Supreme Court may be stifling First Nations prosperity in Canada
A string of Supreme Court of Canada decisions has created a new range of property rights for First Nations, which they should be able to use to advance their prosperity.
However, the decisions also erected barriers to voluntary market transactions by multiplying the number of owners and claimants, and establishing opaque und unpredictable rules for making decisions about land subject to claims of aboriginal title or treaty rights such as hunting and fishing.

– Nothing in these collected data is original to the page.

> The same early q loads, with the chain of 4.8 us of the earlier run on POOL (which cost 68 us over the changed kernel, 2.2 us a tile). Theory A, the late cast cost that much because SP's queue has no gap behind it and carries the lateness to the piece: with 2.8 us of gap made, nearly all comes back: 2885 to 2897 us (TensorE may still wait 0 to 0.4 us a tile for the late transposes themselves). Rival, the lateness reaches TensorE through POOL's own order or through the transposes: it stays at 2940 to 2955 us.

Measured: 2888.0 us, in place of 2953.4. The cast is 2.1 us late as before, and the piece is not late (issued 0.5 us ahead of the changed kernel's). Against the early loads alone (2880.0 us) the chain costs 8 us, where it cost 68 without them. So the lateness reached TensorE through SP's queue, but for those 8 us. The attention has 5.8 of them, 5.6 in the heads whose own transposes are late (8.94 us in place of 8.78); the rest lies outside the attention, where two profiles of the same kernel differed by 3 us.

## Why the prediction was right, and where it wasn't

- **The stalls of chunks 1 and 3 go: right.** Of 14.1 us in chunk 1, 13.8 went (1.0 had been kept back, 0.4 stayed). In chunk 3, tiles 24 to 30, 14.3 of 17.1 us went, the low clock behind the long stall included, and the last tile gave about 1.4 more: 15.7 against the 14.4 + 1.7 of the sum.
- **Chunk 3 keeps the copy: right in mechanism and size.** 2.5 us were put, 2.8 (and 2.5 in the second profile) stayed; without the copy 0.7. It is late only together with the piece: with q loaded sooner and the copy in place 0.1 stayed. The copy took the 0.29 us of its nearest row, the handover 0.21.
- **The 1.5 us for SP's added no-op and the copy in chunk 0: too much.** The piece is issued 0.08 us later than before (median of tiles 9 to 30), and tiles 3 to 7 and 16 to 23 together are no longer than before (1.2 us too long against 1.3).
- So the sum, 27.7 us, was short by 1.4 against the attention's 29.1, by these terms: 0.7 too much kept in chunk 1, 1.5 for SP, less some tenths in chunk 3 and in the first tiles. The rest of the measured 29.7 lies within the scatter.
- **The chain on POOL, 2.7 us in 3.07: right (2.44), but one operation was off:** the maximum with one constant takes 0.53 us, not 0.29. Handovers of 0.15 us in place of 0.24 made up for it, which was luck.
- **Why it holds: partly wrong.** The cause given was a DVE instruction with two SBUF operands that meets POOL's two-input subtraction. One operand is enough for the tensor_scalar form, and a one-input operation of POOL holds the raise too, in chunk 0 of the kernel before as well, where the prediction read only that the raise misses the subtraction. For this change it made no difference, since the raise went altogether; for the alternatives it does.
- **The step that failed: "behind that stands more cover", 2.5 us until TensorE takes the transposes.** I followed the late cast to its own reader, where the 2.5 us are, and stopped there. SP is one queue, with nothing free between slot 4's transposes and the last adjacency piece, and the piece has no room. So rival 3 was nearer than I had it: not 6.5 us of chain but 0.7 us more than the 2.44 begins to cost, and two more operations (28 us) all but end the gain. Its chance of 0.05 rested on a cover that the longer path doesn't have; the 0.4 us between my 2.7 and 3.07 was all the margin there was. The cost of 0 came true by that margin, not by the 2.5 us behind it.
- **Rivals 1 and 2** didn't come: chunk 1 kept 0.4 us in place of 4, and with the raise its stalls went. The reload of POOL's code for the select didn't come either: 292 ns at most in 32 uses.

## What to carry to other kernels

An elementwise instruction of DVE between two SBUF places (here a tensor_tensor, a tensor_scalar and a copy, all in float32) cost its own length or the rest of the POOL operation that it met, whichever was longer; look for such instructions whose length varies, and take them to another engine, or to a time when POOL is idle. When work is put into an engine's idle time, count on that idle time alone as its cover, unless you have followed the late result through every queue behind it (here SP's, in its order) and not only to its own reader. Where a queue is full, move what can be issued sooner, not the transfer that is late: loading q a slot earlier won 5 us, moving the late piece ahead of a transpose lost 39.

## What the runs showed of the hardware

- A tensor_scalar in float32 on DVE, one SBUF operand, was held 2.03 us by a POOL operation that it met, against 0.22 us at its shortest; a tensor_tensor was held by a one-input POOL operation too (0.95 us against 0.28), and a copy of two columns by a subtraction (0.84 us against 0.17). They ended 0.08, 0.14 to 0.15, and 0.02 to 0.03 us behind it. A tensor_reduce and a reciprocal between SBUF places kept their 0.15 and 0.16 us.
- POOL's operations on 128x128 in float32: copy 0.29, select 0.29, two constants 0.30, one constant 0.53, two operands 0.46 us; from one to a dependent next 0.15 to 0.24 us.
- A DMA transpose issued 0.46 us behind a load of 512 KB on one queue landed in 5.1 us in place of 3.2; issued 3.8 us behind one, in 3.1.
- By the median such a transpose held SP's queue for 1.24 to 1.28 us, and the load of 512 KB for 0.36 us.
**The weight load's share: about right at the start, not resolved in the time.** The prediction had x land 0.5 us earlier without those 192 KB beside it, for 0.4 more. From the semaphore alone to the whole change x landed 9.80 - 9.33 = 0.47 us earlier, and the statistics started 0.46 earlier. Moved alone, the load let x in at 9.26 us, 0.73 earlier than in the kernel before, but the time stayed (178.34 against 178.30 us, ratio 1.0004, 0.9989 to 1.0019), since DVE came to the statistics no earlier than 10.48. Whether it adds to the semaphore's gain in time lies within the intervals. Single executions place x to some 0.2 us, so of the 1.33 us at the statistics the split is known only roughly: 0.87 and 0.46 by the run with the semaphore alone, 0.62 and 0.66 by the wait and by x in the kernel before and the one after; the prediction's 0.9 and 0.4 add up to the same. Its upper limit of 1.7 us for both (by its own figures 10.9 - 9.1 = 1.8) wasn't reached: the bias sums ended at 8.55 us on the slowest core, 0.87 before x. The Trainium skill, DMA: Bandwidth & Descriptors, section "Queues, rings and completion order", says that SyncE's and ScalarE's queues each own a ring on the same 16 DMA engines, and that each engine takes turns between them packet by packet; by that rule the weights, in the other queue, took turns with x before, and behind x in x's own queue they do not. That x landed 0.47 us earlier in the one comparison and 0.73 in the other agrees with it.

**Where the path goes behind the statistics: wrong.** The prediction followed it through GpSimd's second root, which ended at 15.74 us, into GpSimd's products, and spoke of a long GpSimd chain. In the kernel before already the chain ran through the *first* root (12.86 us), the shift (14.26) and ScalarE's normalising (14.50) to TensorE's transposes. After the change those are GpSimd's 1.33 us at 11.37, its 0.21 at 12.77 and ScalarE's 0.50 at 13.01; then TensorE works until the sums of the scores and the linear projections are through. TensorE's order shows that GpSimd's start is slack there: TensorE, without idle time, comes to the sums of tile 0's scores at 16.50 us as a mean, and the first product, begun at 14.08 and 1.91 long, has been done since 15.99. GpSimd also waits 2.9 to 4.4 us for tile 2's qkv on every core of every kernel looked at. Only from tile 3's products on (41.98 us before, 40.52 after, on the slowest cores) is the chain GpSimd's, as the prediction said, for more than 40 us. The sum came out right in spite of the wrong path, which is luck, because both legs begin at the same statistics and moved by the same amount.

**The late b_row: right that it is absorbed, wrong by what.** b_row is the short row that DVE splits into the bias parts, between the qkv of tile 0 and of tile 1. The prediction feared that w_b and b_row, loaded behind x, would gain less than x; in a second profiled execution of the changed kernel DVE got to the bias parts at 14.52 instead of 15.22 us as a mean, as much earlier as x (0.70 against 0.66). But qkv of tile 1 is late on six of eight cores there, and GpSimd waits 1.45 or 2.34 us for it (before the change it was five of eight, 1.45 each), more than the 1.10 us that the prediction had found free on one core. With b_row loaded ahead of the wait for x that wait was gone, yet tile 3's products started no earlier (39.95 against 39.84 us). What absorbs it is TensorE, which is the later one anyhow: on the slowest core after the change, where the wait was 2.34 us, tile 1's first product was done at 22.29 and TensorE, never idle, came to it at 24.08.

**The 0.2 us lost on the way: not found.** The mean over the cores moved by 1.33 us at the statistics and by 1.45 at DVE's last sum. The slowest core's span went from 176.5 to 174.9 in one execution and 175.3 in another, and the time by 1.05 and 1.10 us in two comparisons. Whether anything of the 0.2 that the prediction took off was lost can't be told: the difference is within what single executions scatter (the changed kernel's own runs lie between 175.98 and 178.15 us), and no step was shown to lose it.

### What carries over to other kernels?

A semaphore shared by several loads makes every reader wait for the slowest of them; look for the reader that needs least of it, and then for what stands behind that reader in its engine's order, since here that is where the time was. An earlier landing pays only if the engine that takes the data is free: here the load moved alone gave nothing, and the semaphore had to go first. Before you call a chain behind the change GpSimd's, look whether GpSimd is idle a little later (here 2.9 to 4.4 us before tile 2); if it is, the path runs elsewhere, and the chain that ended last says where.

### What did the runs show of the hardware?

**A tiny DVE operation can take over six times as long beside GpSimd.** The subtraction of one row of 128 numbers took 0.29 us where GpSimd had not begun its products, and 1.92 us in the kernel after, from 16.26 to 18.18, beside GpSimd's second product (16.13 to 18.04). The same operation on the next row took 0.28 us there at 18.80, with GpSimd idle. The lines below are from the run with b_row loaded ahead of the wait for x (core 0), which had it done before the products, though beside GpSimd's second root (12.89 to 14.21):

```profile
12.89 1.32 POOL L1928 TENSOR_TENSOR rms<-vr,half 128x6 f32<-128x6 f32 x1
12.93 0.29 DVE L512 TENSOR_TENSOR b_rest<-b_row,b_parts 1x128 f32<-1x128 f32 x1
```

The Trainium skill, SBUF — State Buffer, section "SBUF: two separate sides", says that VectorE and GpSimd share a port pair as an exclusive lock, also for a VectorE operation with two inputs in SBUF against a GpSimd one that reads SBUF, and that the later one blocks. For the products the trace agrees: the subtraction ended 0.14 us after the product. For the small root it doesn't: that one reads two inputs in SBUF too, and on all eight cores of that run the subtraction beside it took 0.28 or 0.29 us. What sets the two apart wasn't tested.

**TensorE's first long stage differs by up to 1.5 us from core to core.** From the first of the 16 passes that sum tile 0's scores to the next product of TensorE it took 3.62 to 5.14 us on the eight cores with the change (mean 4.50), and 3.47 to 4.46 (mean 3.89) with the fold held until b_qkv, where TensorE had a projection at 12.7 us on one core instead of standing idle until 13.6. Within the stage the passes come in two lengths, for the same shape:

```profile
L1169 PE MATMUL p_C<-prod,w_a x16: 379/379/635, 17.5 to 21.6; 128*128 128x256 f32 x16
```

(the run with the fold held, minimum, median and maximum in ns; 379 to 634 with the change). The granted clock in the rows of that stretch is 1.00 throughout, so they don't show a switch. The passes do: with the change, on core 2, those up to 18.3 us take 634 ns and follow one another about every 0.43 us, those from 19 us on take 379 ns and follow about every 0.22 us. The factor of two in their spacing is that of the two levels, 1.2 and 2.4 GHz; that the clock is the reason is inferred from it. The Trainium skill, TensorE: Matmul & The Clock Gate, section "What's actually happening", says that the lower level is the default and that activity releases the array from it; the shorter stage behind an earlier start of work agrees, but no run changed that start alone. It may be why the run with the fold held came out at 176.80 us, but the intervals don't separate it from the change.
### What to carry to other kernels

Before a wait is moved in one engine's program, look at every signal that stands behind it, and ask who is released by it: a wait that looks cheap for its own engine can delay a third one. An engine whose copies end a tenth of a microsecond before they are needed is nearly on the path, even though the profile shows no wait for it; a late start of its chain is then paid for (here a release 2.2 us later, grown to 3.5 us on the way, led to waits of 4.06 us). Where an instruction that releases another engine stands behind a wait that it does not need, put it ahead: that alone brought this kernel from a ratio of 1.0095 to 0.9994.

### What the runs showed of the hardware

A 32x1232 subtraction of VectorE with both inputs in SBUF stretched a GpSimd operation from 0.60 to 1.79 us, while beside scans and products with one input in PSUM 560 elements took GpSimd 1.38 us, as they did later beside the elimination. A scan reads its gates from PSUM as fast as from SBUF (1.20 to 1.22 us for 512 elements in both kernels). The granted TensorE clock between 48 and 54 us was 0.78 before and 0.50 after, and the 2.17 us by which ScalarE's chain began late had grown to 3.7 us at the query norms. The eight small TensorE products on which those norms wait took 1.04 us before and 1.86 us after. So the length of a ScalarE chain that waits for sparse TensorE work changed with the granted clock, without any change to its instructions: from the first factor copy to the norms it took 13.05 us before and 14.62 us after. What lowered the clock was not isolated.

In theory, it’s possible to reach economically efficient outcomes from any initial assignment of property rights as long as low transaction costs make voluntary exchanges possible. But the Supreme Court has taken no account of transaction costs when it created new aboriginal property rights. Complicated legal tests and decision-making procedures increase transaction costs by extending the number of participants and the time taken to reach decisions.
As transaction costs rise, essential economic projects such as pipelines may be abandoned because they are no longer profitable, as happened to the Mackenzie Valley pipeline proposal. Aboriginal peoples are thus in the paradoxical position of receiving new property rights that they will find difficult to use.
This is an unfortunate situation both for them and the wider Canadian economy.
But the ball is in the courts’ court. It’s recommended that the courts try to resolve this problem by recognizing basic economic principles in future decisions.
In the Secession Reference, the Supreme Court referred to “underlying principles animating the whole of the Constitution, including the principles of federalism, democracy, constitutionalism and the rule of law, and respect for minorities.”
Economic efficiency is arguably as important to the welfare of Canadians as these other principles. If the courts cannot take account of economic efficiency in its aboriginal jurisprudence, governments may have to resort to legal and even constitutional solutions that would be politically difficult to enact.